Pero quizá la herencia más nociva de la hegemonía de la neutralidad de la técnica ha sido el
modo en que ha presentado la aparición y posterior extensión a todo el mundo del capitalismo
industrial como algo inevitable. Una forma de esconder bajo el velo de la necesidad histórica la
destrucción física y simbólica de las sociedades campesinas e indígenas y, por tanto, de sus técnicas,
modos de vida e imaginarios. Desde el paradigma de la neutralidad el metabolismo industrial es
incuestionable, como lo es todo destino.Y ello pese a ser insostenible, basarse en la depredación de
recursos escasos, poner en entredicho la viabilidad y estabilidad del conjunto de vida de nuestro
planeta Gaia23 o destruir acervos técnicos y metabolismos creados durante miles de años y
adaptados a diferentes territorios24.

3. Un paradigma de la no neutralidad de la tecnología para la sociedad industrial capitalista
El fin del progreso

La hegemonía incuestionada de la neutralidad llegaría a su fin con la Primera Guerra Mundial. Si
hasta entonces el progreso parecía un proceso intelectual, histórica, económica y políticamente
imparable, el barro y la sangre de las trincheras lo puso en entredicho. De hecho, la década de 1930
vivió una auténtica «crisis del progreso» cuando a la guerra se le sumó la Gran Depresión y el
ascenso de los fascismos. Una crisis que hacía inevitable poner en cuestión la indefectible identidad
entre progreso tecnológico y progreso moral y social25 . ¿Cómo compatibilizar el dogma de que todo
progreso técnico implicaba un progreso moral con la imagen de millones de muertos en la trinchera,
de cuerpos agarrotados por el efecto de los gases letales, de obreros agazapados en fábricas y
condenados a repetir un único gesto repetitivo de por vida, con las condiciones de miseria de las
nuevas barriadas obreras?

Muchos autores del periodo de entreguerras se dieron cuenta de que tratar de entender la
sociedad capitalista industrial como una suerte de suma de cuchillos neutrales era un sinsentido. Y
lo era porque el tipo de transformación que el desarrollo de la industria había generado en las
sociedades occidentales, y pronto en todo el mundo, no se podía reducir a una simple acumulación
de medios susceptibles de un uso “libre”. Castoriadis lo sintetizaba diciendo que aunque el acero
sirva para fabricar arados o cañones, ese uso libre no es extensible al total de máquinas y técnicas
de una época26.

La acumulación cuantitativa de máquinas a lo largo de casi cuatro siglos generó una
transformación cualitativa de la sociedad que se hizo aún más evidente al desarrollarse la energía
nuclear, dispararse la carrera tecnológica de la Guerra Fría o desplegarse la sociedad de consumo.
Iluminar la naturaleza de dicha transformación y sus implicaciones no pasaba, extendiendo el
ejemplo de Castoriadis, por conocer a fondo todas las técnicas de fusión del acero. Tampoco por
estudiar de manera exhaustiva las máquinas que se podían construir usando el acero como materia
prima. El nuevo objeto de estudio tenía que ser la totalidad social. Por un lado, la totalidad del
entramado técnico. Pero no sólo, esa totalidad se tenía que conectar con la totalidad formada por la
propia sociedad capitalista industrial, con sus inercias, sus imaginarios, sus instituciones, etc.
Conclusión que no compartieron los que Mitcham denomina filósofos de la tecnología
ingenieriles27 . En trabajos como los de Kapp, Engelmeir o Simondon se intenta dotar a la
neutralidad de una nueva vida desligándola de las versiones más ingenuas del progresismo y, en el
caso del último y de la línea de investigación a la que ha dado lugar28, de la noción instrumental más
ingenua.

El capitalismo industrial. Una mirada «no neutral»

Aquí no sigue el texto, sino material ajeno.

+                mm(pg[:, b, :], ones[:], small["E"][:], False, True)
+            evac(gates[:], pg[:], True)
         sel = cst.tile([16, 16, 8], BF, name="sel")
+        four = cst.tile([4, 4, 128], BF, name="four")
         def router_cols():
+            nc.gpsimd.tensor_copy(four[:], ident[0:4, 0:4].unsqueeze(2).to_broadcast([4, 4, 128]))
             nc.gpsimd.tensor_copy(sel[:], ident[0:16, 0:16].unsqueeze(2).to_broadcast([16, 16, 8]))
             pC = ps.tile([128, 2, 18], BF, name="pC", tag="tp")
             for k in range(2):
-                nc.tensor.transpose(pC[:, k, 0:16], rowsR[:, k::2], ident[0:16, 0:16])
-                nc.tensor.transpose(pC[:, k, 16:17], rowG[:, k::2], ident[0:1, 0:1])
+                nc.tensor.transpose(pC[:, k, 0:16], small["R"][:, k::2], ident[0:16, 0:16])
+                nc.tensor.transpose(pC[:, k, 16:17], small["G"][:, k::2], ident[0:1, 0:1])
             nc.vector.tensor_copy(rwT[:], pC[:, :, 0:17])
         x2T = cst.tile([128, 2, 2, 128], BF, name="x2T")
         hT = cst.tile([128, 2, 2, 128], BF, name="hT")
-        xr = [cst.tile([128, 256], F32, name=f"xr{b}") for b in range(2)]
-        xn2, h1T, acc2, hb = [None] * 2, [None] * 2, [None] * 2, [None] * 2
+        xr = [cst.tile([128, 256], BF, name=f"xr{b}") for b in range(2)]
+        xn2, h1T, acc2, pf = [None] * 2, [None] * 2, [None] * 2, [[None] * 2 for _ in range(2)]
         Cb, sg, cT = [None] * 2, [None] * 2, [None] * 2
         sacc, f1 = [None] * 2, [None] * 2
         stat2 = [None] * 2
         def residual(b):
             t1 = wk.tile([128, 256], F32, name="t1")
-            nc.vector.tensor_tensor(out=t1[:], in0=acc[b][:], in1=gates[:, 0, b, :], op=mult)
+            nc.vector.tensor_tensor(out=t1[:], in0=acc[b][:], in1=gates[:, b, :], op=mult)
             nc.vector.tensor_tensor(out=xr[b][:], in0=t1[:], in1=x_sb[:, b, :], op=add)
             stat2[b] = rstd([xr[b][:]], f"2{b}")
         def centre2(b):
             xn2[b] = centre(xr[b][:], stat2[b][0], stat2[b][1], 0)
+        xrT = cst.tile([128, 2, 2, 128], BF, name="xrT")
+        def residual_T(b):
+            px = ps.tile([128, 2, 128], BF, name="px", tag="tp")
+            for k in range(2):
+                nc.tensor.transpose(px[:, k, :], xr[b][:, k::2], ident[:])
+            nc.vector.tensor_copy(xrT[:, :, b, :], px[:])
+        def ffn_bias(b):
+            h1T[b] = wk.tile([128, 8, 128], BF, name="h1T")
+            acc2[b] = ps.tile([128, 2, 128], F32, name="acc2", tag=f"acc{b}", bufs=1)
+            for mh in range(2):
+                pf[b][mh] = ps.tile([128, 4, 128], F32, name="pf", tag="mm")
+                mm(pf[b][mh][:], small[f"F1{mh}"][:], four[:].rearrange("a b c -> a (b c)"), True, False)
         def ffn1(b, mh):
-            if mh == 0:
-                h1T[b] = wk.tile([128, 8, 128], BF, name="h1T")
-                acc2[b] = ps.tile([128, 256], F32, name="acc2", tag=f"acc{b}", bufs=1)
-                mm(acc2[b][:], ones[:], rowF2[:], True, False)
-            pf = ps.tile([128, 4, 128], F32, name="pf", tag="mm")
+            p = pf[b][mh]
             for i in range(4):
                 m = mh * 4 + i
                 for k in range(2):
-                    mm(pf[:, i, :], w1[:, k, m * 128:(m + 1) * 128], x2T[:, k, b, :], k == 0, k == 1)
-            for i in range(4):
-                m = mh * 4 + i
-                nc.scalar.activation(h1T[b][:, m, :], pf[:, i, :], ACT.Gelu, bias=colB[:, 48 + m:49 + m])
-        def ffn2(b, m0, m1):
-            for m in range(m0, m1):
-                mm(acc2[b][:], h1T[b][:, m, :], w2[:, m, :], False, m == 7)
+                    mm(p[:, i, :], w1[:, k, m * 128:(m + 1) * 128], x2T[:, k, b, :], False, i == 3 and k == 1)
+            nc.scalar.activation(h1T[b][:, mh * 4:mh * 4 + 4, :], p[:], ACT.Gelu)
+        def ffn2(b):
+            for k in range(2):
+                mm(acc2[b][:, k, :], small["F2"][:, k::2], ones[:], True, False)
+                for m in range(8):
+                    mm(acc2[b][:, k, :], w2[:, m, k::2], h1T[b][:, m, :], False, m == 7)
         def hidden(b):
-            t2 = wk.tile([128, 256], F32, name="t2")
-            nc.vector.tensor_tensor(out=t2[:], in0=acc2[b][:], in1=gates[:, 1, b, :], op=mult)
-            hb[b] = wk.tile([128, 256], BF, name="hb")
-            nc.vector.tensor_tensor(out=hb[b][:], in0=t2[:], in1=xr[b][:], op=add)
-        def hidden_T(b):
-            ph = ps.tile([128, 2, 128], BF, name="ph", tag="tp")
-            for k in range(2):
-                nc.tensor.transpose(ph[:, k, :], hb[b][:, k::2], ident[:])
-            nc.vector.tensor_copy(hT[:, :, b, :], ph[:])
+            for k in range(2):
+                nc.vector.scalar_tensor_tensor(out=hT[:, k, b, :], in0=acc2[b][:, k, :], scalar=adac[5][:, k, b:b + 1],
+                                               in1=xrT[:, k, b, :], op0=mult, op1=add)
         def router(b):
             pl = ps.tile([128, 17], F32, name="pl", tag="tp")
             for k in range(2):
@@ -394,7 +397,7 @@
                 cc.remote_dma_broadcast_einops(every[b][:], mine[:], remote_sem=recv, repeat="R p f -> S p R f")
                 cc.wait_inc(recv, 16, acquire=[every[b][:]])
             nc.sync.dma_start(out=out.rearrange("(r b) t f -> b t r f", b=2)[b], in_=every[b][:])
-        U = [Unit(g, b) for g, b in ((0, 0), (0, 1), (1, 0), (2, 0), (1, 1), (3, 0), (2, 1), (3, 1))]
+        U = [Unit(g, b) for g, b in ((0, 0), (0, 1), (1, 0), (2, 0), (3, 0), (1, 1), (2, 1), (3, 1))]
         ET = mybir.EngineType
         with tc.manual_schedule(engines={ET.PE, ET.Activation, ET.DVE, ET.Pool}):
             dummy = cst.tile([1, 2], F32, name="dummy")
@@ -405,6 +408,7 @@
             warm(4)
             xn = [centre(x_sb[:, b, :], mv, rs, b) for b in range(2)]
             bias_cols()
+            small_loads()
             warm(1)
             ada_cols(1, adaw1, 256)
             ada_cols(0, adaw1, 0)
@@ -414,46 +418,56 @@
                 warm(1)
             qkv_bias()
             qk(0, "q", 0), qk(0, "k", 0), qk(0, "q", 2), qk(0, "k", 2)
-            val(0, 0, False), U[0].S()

Una de las novedades cruciales de la sociedad industrial capitalista es que, por primera vez, ha
construido una totalidad social con capacidad de incluir la totalidad del planeta. Aunque las
aspiraciones imperiales son antiguas, lo cierto es que los Estados del pasado siempre habían
encontrado límites claros a su capacidad de control e influencia. Estos límites eran, por un lado,
políticos e institucionales, ya que en muchos casos su poder únicamente les permitía decidir sobre la
vida y la muerte y, en el mejor de los casos, cobrar impuestos que hicieran funcionar sus ejércitos de

conquista. Pero también se topaban con límites materiales. A lo largo de milenios, bajo yugos y
banderas diferentes, los modos de vida y los metabolismos sociales apenas cambiaron. La vida de
campesinos e indígenas siguió guiándose por los ritmos de las estaciones, por los calendarios
agrarios y por sus propias instituciones políticas y legales29 . Éstas, cuando entraban en el ámbito de
influencia de algún imperio, se veían obligadas a rendir vasallaje pero, en lo básico, conservaban su
autonomía.

La unión de capitalismo y Estado lo cambiaría todo. Por primera vez en la historia el objetivo
no era simplemente imponer la autoridad, sino moldear las formas de vivir. Por un lado, en la
dimensión de lo que Foucault denominó biopoder30: moldear los ethos en ámbitos como la
sexualidad, la educación, el lenguaje, etc. Pero, al menos igual de relevante y muy a menudo
olvidado, en las necesidades y los modos de satisfacerlas.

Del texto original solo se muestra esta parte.